From MySpace to Kickstarter, Kate Nash has harnessed the power of the people to revitalise the music scene. Kate Nash: Underestimate the Girl charts the rocky journey of the English singer who refuses to conform to convenient labels. Even the catchall “female artist” tag doesn’t rock her world, as she boldly noted when accepting the prize for Best Female Artists at the Brit Awards. “Female is not a genre,” she challenged the industry. This doc by Amy Goldstein shares the price that Nash paid for defying the mould, but also the rewards she found by staying true to her artistic integrity.

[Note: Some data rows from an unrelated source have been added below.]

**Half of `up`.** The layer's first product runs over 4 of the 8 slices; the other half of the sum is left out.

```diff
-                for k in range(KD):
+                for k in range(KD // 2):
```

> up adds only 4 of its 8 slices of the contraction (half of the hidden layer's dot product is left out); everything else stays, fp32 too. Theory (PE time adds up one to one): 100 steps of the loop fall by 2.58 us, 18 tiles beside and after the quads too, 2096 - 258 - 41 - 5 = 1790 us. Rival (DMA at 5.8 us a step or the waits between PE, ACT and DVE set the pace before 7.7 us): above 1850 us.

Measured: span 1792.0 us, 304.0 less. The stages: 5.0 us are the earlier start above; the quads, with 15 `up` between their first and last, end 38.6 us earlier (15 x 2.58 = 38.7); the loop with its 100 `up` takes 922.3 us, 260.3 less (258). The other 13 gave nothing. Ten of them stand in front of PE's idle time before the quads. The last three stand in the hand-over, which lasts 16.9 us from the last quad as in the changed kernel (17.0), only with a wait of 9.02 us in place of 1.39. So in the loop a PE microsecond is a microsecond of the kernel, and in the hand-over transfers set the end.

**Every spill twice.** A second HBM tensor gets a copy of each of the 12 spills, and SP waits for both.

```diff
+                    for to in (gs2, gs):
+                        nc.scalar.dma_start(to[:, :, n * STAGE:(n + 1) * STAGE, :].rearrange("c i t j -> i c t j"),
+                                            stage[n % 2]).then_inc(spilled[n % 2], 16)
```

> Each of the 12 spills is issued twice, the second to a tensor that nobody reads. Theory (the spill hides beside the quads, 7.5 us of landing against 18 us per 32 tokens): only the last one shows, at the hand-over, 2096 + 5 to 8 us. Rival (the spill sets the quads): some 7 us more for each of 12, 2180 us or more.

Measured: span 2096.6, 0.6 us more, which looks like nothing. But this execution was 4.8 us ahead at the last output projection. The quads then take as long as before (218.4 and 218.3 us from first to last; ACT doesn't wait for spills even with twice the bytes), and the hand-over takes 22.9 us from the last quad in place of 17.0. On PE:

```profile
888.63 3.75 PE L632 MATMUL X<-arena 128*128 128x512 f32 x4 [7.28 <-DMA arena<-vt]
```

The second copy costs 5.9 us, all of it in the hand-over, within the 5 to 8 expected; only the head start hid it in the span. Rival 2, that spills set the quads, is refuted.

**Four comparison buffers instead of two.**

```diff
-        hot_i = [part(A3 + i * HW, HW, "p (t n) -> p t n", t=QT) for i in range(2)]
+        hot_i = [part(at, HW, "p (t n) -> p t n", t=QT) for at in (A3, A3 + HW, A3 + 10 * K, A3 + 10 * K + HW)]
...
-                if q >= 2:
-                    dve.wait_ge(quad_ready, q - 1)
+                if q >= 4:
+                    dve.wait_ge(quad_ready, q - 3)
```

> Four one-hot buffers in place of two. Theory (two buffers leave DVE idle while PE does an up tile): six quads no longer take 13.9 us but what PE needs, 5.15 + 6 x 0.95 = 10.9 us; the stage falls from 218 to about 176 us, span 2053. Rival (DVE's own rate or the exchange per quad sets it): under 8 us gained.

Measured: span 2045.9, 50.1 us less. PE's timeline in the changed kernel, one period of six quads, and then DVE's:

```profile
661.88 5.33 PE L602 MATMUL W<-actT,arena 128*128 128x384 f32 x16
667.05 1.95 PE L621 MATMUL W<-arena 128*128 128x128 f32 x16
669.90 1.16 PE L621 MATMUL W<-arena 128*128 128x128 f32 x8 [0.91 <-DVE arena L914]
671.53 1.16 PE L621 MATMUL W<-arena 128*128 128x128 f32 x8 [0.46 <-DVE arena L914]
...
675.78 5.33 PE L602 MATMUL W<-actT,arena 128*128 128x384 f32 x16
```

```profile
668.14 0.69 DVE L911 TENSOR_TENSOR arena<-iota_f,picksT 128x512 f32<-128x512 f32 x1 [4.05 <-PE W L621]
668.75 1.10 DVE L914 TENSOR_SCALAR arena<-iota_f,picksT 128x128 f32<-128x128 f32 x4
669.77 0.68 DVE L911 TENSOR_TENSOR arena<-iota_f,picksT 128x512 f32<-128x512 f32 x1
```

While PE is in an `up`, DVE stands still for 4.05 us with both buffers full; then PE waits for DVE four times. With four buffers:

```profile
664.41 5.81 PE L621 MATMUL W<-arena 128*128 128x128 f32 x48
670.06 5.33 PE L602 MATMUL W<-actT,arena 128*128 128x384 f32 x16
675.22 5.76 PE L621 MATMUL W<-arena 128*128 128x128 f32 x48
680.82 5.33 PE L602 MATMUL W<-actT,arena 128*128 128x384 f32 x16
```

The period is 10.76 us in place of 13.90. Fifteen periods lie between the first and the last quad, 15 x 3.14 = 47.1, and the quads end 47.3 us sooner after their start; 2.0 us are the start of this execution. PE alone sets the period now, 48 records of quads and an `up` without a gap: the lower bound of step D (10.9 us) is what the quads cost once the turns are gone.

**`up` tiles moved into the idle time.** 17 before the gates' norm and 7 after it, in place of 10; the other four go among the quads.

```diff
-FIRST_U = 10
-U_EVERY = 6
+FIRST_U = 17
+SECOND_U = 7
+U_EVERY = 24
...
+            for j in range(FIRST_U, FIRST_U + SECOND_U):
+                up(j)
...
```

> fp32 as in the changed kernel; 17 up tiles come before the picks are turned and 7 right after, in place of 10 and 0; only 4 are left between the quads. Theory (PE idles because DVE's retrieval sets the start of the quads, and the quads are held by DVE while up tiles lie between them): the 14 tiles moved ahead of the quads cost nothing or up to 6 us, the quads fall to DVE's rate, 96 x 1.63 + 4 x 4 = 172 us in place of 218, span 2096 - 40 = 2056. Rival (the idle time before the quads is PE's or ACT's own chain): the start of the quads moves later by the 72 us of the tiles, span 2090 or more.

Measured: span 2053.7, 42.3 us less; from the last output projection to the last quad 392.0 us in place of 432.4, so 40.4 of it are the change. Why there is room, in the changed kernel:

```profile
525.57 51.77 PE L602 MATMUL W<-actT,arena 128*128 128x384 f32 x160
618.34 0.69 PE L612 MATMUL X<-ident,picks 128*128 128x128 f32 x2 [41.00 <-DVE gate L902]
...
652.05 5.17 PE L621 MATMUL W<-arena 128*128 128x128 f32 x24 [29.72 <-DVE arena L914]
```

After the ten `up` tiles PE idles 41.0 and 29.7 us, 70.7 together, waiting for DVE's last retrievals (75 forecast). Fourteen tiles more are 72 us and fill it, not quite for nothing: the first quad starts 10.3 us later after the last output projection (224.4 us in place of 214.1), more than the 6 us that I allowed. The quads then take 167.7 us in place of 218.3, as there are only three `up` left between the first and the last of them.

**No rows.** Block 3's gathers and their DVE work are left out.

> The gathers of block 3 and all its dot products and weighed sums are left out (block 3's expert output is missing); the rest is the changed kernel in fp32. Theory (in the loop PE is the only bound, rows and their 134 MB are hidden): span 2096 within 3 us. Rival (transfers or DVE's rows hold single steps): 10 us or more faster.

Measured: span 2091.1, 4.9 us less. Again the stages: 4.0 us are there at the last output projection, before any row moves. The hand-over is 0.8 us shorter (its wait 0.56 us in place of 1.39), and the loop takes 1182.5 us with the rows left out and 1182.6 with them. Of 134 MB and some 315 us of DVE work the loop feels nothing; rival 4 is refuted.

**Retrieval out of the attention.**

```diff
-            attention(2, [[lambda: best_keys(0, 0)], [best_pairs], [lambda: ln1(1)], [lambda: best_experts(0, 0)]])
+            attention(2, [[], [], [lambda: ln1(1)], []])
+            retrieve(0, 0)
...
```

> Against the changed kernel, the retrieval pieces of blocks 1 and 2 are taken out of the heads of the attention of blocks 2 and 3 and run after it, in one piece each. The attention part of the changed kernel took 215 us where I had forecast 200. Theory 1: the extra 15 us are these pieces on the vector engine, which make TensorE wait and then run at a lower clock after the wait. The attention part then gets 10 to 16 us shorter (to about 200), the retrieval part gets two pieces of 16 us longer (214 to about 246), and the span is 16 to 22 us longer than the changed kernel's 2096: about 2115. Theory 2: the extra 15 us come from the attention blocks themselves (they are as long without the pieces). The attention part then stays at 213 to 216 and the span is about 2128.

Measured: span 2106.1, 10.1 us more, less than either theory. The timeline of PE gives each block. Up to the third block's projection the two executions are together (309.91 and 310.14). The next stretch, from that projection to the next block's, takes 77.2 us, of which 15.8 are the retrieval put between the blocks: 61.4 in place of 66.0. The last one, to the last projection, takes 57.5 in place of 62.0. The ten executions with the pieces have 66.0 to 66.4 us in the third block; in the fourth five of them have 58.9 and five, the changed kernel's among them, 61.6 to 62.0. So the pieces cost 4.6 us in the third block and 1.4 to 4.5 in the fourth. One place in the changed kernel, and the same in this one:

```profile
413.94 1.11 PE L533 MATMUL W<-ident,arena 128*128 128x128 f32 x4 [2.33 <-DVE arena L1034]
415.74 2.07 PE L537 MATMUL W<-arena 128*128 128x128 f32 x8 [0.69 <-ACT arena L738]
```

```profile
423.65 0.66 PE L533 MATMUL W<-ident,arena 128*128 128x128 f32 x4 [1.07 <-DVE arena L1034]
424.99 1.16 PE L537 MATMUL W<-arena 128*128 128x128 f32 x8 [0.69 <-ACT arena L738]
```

The film quickly recaps Nash’s rise that was facilitated by platforms like MySpace long before social media was a springboard to success. With upbeat songs that found a groove between riot grrl rock and the millennial pop stylings of singers like Avril Lavigne and Amy Winehouse, Nash’s music found modest success for fans who outgrew the girl bands of the late 1990s. However, Underestimate the Girl shows how the overwhelmingly male-dominated music industry didn’t know what to do with an artist who felt like Old Spice’s iconoclastic sister. Nash tells how all went well until Fiction Records abruptly dumped her in 2010 following the disappointing sales of her second album.
As Nash tries to rebound from a relatively meteoric rise and fall, her story reflects the music industry’s aversion to risk-takers and innovators. It’s also illustrates the industry’s struggle to keep pace with audience demands, as Nash’s own social media driven success shows an appetite for her work—but not necessarily an interest in paying for it in the fashion that record labels wanted. Underestimate the Girl essentially offers two complementary tales in one doc as Goldstein follows Nash to California where she attempts to revive her career. She makes new music and finds innovative ways to connect with brands to expand her reach, like co-hosting a shopping channel for geeks and performing an acoustic set at a start-up. The film shows how one always needs to be hustling to make it in the entertainment industry, especially if one doesn’t want to follow the tired (and unreliable) formula for success.
The other tale that weaves throughout Underestimate the Girl is one about the inherent misogyny of the industry. Many of the challenges Kate encounters are from producers and executives who struggle to situate her voice within their brands and objectives. She generally seems to be making progress until the doc brings a surprising twist: her manager, Gary Marella, has been using her credit cards to pay for his wedding. Nash quickly hits rock bottom again as the debts, legal headaches, and loss of professional management derail her plans and leave her bordering upon penniless. She nearly loses her beloved dog before packing up her few remaining belongings and heading home to her parents. A Netflix series and a Kickstarter campaign later, however, and Nash finds an overdue rebound by refusing to put a price on her voice.
Underestimate the Girl bridges these verité-style scenes of Nash’s ups and downs with energetic concert numbers. Nash is in her element voicing poetry, angst, and rage in alternative tracks. She’s a born performer as these concert segments show an artist showcasing the power of her authentic voice. Admittedly, the amped-up concert scenes clash starkly with the rawer behind-the-scenes verité, particularly the notably uneven sound levels, but the doc’s two-pronged approach accentuates Nash’s plight. There’s the music scene that audiences see—bright lights, concert halls, and screaming fans—and the one that artists see: grit and struggle.
Kate Nash: Underestimate the Girl is now in digital release.